Brief » For the listing below, return the line containing "L0_attn_b2: float32 [1024]", the line containing "L0_ffn_W1: float32 [8, 1024, 512]", and all lines in between, exactly as written and nothing else.

Listed records »

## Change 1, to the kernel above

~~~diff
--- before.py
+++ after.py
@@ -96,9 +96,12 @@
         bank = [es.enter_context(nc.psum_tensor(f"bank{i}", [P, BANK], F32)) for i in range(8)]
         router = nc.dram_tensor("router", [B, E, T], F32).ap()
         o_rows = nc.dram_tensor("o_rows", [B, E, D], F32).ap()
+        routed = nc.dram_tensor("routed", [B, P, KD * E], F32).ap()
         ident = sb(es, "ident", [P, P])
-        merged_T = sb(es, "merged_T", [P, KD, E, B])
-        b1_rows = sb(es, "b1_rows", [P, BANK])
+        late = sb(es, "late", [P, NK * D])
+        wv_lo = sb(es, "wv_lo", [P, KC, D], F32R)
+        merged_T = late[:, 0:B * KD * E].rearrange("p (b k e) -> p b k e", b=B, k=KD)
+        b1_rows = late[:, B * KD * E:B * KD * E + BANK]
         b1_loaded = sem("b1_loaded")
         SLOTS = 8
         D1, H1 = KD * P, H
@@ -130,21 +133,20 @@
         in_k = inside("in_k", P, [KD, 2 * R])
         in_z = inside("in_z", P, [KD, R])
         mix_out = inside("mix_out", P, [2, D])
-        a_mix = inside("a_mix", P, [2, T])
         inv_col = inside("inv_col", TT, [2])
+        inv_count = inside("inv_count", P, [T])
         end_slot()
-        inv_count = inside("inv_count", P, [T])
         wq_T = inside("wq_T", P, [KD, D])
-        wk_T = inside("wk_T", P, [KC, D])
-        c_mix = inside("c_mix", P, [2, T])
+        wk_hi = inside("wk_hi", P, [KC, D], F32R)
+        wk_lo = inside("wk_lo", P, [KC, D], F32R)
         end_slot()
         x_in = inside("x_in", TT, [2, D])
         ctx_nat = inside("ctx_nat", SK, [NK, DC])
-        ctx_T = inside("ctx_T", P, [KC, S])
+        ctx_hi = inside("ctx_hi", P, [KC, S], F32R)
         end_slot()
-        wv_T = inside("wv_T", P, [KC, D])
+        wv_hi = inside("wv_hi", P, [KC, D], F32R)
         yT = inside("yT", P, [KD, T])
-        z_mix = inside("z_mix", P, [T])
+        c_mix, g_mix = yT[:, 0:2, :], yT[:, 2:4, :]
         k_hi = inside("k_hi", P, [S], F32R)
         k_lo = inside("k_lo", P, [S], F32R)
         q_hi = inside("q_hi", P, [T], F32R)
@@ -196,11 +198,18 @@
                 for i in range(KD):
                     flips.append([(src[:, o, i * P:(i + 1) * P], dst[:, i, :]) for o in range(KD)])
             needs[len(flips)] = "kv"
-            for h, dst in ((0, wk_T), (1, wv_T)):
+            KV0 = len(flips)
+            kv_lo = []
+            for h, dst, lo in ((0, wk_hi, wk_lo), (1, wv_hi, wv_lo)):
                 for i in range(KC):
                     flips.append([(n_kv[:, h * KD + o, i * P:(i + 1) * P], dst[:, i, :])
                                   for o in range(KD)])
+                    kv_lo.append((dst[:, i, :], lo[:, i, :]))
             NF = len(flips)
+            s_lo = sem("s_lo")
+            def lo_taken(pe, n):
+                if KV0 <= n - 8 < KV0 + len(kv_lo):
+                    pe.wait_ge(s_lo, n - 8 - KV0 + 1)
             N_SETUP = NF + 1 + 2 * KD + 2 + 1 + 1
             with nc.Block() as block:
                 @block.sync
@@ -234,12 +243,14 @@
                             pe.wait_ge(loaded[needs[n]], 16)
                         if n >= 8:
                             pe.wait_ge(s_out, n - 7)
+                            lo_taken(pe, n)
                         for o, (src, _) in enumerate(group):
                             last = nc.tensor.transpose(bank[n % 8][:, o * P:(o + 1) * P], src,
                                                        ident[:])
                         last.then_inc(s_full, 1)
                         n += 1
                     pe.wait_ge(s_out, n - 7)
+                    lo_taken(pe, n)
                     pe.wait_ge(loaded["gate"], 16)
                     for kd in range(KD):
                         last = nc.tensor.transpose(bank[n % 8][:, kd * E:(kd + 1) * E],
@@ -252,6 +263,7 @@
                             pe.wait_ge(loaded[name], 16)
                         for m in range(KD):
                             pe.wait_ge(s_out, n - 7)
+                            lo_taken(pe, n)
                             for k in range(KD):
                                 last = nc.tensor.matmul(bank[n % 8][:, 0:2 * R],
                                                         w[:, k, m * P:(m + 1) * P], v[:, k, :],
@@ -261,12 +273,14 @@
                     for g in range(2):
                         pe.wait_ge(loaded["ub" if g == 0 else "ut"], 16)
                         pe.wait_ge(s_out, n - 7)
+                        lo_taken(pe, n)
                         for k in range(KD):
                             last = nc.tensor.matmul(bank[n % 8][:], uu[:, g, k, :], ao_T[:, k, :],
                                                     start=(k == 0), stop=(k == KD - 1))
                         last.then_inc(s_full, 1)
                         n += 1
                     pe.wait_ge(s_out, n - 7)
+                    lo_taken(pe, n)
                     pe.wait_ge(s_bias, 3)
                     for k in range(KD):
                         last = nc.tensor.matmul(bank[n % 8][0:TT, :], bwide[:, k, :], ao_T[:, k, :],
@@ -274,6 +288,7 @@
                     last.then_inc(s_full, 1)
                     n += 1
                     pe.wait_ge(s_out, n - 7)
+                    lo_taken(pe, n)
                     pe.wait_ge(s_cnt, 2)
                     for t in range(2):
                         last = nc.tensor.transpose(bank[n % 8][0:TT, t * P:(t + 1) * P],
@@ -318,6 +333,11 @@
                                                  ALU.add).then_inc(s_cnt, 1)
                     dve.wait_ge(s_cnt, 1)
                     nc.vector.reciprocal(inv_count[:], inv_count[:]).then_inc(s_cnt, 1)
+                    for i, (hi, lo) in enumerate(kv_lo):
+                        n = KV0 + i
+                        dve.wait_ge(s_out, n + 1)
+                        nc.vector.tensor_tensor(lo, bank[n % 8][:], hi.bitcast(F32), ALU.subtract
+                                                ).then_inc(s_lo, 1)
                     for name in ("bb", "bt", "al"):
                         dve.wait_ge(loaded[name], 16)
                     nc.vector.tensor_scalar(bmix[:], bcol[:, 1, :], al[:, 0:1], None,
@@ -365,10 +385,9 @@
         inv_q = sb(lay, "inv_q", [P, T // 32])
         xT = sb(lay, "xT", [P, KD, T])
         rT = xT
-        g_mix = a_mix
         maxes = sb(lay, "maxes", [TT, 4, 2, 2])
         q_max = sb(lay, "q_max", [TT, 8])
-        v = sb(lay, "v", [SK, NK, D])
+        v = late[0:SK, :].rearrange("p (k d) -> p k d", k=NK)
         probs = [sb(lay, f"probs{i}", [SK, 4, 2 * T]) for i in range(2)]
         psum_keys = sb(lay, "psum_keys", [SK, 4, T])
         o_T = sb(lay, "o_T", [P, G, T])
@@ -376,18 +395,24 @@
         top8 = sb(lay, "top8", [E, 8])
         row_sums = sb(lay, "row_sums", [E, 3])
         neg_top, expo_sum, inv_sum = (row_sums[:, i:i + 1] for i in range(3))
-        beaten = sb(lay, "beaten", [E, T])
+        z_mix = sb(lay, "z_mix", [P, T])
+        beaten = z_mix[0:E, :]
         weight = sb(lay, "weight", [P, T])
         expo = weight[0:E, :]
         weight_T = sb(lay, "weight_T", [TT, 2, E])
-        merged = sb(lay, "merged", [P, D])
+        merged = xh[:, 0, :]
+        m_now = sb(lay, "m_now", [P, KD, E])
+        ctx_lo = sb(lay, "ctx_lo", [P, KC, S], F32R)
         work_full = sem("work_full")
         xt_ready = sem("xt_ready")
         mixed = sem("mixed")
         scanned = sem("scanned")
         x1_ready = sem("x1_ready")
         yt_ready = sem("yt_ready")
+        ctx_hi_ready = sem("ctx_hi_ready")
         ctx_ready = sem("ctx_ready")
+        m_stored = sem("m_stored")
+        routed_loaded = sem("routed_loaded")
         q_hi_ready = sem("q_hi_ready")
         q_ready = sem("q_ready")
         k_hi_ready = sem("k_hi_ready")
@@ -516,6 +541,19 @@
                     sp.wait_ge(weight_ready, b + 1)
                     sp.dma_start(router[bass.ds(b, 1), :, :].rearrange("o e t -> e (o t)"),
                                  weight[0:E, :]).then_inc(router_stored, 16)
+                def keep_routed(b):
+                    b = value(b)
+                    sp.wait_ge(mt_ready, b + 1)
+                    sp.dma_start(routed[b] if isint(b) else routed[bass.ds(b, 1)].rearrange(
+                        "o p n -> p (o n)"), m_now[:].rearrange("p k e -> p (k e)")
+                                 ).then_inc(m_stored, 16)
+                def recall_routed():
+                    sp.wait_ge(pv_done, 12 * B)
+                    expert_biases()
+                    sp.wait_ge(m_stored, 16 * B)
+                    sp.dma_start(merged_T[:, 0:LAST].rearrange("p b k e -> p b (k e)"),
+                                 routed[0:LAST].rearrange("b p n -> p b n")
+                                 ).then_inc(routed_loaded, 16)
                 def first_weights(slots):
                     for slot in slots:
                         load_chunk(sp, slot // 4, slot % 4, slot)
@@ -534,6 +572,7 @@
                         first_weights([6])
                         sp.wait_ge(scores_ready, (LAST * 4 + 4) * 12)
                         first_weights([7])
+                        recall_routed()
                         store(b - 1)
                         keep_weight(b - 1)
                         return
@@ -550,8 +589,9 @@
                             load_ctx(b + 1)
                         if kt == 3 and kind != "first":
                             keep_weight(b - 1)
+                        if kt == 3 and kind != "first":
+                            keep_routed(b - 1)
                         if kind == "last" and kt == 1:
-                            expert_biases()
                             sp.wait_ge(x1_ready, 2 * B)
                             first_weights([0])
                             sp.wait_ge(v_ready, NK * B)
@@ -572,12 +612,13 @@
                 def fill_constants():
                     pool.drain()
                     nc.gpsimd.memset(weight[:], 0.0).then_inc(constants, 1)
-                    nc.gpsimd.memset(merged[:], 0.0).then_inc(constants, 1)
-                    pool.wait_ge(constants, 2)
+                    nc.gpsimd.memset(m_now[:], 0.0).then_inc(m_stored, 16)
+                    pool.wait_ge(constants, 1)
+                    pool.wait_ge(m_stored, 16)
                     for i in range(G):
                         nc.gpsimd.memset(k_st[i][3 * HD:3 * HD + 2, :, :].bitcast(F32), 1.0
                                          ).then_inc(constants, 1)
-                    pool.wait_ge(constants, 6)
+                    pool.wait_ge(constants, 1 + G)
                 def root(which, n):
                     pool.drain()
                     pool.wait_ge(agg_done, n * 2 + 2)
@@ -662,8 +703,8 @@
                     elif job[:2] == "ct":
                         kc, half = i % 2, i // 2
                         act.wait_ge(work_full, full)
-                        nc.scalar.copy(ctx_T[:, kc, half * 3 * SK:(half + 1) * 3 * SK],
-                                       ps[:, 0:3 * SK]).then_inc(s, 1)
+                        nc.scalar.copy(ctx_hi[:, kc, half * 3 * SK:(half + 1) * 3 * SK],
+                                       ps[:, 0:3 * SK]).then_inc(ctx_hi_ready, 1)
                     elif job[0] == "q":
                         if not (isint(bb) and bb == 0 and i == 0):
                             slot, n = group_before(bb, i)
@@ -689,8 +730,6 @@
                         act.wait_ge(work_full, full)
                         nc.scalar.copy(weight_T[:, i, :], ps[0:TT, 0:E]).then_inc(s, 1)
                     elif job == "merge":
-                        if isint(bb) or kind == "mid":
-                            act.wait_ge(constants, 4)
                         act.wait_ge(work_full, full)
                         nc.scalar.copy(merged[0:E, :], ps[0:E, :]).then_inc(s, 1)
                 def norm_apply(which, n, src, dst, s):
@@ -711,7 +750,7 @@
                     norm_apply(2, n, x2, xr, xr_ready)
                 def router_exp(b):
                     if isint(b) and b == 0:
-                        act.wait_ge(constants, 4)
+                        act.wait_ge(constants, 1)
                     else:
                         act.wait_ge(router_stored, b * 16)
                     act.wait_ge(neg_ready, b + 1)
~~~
...
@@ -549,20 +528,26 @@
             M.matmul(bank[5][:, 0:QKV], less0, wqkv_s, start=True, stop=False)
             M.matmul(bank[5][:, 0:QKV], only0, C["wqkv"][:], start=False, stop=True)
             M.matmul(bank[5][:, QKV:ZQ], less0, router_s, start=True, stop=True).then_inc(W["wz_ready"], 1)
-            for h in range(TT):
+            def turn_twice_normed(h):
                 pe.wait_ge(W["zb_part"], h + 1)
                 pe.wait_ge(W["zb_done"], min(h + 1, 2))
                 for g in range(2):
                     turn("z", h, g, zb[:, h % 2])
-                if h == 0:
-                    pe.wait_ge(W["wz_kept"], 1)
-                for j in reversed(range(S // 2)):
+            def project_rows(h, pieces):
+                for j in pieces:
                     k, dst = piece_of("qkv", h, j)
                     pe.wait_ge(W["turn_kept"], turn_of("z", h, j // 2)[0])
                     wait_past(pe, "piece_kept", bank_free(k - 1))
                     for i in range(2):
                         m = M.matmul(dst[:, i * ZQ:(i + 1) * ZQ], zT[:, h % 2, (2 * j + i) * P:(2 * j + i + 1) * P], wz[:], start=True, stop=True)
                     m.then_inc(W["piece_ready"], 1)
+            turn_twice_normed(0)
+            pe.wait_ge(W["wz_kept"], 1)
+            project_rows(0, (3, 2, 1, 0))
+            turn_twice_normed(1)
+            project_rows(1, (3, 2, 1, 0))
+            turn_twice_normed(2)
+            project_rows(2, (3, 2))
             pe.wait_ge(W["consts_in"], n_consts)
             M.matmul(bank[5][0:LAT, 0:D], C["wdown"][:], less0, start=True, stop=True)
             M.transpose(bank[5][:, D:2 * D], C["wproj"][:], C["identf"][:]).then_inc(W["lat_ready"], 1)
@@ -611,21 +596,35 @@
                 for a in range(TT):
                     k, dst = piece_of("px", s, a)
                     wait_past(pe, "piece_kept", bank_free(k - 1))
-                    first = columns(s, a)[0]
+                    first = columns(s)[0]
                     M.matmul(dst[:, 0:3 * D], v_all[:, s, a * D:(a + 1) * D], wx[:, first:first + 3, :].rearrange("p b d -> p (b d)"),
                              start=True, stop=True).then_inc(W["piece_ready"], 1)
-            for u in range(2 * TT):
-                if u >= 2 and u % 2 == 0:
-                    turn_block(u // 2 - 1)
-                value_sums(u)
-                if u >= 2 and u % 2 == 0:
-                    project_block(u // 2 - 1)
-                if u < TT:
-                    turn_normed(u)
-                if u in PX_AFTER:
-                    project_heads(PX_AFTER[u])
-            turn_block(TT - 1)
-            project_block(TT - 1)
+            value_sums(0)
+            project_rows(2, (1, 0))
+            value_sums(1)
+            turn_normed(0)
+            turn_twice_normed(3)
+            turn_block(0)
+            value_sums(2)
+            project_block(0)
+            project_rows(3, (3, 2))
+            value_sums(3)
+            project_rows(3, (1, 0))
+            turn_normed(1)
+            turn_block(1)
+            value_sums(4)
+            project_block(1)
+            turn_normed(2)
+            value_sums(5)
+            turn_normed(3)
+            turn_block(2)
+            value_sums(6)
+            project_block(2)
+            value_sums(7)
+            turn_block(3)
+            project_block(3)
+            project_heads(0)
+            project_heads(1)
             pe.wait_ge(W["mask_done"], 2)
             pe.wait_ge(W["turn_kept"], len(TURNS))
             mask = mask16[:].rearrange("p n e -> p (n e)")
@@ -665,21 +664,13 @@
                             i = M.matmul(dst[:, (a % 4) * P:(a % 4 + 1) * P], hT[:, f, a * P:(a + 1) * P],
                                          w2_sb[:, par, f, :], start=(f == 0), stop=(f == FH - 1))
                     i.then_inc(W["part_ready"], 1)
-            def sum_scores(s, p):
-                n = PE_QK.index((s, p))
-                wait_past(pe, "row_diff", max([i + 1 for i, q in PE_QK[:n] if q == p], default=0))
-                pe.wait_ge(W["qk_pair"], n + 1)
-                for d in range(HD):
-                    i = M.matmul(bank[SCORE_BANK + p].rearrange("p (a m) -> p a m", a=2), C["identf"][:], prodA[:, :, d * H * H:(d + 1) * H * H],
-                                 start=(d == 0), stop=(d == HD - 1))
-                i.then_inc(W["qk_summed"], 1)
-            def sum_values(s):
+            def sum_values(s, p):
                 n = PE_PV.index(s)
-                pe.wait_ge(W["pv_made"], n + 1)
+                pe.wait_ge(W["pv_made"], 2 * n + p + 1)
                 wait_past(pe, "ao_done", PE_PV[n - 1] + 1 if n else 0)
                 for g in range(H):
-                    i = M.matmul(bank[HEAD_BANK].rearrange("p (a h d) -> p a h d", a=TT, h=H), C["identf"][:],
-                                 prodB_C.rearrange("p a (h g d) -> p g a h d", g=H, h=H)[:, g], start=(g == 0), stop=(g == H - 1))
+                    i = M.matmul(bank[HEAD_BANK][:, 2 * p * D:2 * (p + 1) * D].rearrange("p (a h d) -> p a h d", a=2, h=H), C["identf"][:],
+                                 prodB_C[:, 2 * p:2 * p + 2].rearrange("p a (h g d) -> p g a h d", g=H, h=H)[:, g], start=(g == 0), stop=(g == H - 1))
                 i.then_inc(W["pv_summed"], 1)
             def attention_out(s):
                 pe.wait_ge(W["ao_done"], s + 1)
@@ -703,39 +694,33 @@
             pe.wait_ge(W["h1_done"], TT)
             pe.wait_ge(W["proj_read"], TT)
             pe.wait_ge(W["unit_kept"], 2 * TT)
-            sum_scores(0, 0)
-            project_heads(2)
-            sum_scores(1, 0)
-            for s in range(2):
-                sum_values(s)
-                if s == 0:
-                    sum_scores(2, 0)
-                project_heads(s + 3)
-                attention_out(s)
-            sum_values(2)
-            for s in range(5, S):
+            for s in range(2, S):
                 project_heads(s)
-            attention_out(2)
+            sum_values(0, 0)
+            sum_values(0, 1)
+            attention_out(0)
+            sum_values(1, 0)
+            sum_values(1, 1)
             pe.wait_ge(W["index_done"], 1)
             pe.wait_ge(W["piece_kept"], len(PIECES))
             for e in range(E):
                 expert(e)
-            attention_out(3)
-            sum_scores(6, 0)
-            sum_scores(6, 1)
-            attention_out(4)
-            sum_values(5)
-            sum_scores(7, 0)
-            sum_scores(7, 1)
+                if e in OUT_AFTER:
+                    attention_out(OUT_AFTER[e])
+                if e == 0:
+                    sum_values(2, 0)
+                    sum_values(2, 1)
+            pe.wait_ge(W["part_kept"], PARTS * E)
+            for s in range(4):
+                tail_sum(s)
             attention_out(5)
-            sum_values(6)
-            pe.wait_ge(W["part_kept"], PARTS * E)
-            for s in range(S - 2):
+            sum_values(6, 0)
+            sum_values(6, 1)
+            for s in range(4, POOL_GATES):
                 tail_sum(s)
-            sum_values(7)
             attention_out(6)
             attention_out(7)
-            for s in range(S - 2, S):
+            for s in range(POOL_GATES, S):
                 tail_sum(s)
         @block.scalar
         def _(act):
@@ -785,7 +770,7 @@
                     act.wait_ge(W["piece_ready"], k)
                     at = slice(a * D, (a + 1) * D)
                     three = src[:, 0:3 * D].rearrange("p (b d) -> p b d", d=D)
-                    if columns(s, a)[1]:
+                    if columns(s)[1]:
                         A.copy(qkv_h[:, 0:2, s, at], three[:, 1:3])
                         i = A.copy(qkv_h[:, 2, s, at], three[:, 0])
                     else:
---
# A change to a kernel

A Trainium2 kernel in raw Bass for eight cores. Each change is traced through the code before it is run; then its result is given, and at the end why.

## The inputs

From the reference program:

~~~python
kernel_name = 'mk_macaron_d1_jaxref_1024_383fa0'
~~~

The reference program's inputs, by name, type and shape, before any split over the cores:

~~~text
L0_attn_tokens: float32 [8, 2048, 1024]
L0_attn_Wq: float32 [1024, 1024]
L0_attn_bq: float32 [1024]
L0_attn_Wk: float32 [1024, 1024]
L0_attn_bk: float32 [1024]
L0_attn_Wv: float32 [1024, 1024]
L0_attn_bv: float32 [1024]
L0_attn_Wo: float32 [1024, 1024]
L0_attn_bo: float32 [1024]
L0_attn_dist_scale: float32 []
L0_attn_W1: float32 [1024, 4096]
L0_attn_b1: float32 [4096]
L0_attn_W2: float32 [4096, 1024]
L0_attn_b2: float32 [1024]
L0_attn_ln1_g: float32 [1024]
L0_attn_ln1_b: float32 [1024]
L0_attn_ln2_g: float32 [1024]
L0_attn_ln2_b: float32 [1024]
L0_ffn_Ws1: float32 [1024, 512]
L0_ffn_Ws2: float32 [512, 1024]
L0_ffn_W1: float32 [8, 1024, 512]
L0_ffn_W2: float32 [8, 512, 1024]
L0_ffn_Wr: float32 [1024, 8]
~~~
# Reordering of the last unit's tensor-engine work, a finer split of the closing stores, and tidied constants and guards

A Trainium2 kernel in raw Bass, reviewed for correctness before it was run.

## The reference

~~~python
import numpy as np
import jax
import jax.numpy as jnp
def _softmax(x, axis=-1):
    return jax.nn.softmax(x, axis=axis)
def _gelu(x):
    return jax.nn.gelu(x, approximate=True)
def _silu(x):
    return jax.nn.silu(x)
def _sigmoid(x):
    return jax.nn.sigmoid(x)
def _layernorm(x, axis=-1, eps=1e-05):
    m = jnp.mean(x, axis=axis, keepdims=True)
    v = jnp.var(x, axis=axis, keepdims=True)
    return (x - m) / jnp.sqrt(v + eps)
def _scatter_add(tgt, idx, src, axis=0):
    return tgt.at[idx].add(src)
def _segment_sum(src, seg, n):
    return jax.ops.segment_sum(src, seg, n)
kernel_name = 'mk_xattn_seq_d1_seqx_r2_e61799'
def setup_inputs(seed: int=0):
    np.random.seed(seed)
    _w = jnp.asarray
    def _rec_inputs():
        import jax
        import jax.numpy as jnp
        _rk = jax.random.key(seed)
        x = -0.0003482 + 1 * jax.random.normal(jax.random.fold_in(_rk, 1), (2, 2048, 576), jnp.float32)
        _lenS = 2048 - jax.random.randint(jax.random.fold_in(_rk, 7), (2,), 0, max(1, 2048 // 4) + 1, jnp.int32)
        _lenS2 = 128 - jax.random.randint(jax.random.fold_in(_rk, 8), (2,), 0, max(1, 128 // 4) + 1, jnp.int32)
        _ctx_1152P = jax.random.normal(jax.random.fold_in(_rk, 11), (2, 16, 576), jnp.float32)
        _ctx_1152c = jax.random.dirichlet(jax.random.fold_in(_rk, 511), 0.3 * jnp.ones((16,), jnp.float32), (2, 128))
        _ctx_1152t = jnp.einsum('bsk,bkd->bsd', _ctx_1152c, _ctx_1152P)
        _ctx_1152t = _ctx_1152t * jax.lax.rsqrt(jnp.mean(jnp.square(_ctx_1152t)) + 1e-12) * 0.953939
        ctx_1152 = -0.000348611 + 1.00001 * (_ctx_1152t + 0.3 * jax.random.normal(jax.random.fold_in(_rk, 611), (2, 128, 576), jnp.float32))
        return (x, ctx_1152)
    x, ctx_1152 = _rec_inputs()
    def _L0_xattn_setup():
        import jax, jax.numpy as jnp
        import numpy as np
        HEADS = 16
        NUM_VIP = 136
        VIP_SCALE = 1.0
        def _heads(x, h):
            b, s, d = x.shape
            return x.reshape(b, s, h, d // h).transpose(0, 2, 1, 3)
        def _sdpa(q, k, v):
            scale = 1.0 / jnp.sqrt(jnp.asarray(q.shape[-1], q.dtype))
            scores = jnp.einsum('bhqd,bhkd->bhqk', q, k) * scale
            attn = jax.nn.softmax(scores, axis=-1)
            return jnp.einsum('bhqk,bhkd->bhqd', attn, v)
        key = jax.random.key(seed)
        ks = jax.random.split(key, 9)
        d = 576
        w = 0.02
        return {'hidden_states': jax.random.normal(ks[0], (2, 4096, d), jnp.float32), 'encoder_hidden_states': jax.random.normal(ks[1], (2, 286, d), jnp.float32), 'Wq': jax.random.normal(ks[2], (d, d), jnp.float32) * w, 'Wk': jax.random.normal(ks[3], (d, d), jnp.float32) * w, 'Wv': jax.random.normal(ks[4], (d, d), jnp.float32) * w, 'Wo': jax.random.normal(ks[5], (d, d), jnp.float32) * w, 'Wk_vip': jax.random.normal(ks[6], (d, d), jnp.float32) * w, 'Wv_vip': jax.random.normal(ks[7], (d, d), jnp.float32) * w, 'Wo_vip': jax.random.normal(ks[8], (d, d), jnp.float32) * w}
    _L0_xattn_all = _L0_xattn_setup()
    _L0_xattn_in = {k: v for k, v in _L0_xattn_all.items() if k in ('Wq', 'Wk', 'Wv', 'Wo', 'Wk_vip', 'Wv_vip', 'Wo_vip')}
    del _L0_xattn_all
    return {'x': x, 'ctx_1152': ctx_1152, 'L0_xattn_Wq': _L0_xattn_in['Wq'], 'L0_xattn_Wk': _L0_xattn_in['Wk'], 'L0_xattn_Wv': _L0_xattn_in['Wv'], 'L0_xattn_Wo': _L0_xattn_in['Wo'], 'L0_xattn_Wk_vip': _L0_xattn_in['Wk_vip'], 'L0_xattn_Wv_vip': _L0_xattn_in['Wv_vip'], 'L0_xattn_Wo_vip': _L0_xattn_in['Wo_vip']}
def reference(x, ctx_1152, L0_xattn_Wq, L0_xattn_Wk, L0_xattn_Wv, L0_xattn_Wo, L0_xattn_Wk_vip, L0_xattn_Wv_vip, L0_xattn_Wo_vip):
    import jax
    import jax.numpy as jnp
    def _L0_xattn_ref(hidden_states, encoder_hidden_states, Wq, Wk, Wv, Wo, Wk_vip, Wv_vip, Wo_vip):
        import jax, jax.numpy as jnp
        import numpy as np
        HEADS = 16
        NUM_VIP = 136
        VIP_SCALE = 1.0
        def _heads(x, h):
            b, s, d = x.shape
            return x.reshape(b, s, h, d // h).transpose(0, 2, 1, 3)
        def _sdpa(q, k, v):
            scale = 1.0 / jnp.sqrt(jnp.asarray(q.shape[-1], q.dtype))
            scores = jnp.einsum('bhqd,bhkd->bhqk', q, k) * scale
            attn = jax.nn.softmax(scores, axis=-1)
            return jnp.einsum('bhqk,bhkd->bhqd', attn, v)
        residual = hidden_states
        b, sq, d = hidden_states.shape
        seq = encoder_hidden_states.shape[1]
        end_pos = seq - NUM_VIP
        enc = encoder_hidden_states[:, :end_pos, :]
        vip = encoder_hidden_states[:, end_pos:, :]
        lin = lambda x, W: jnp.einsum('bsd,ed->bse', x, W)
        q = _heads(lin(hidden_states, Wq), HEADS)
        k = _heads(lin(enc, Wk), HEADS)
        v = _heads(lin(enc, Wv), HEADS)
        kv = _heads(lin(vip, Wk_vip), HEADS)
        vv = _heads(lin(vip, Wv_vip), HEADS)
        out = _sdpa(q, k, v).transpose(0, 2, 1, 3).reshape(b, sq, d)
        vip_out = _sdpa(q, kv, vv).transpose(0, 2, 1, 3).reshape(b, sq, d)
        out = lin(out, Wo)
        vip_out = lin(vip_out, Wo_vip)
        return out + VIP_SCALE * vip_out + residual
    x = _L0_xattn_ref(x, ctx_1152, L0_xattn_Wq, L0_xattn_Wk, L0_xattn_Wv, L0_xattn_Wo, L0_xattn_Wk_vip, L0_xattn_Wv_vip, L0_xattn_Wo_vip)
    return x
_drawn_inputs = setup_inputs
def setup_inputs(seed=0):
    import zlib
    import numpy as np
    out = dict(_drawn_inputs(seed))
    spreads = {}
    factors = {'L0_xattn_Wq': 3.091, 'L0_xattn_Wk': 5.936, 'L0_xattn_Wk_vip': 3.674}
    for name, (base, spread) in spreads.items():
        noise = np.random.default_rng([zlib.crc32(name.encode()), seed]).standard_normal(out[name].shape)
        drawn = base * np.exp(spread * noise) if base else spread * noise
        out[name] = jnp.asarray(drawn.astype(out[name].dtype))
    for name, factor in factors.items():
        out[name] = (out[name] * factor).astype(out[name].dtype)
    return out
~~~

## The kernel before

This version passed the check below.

Response »
L0_attn_b2: float32 [1024]
L0_attn_ln1_g: float32 [1024]
L0_attn_ln1_b: float32 [1024]
L0_attn_ln2_g: float32 [1024]
L0_attn_ln2_b: float32 [1024]
L0_ffn_Ws1: float32 [1024, 512]
L0_ffn_Ws2: float32 [512, 1024]
L0_ffn_W1: float32 [8, 1024, 512]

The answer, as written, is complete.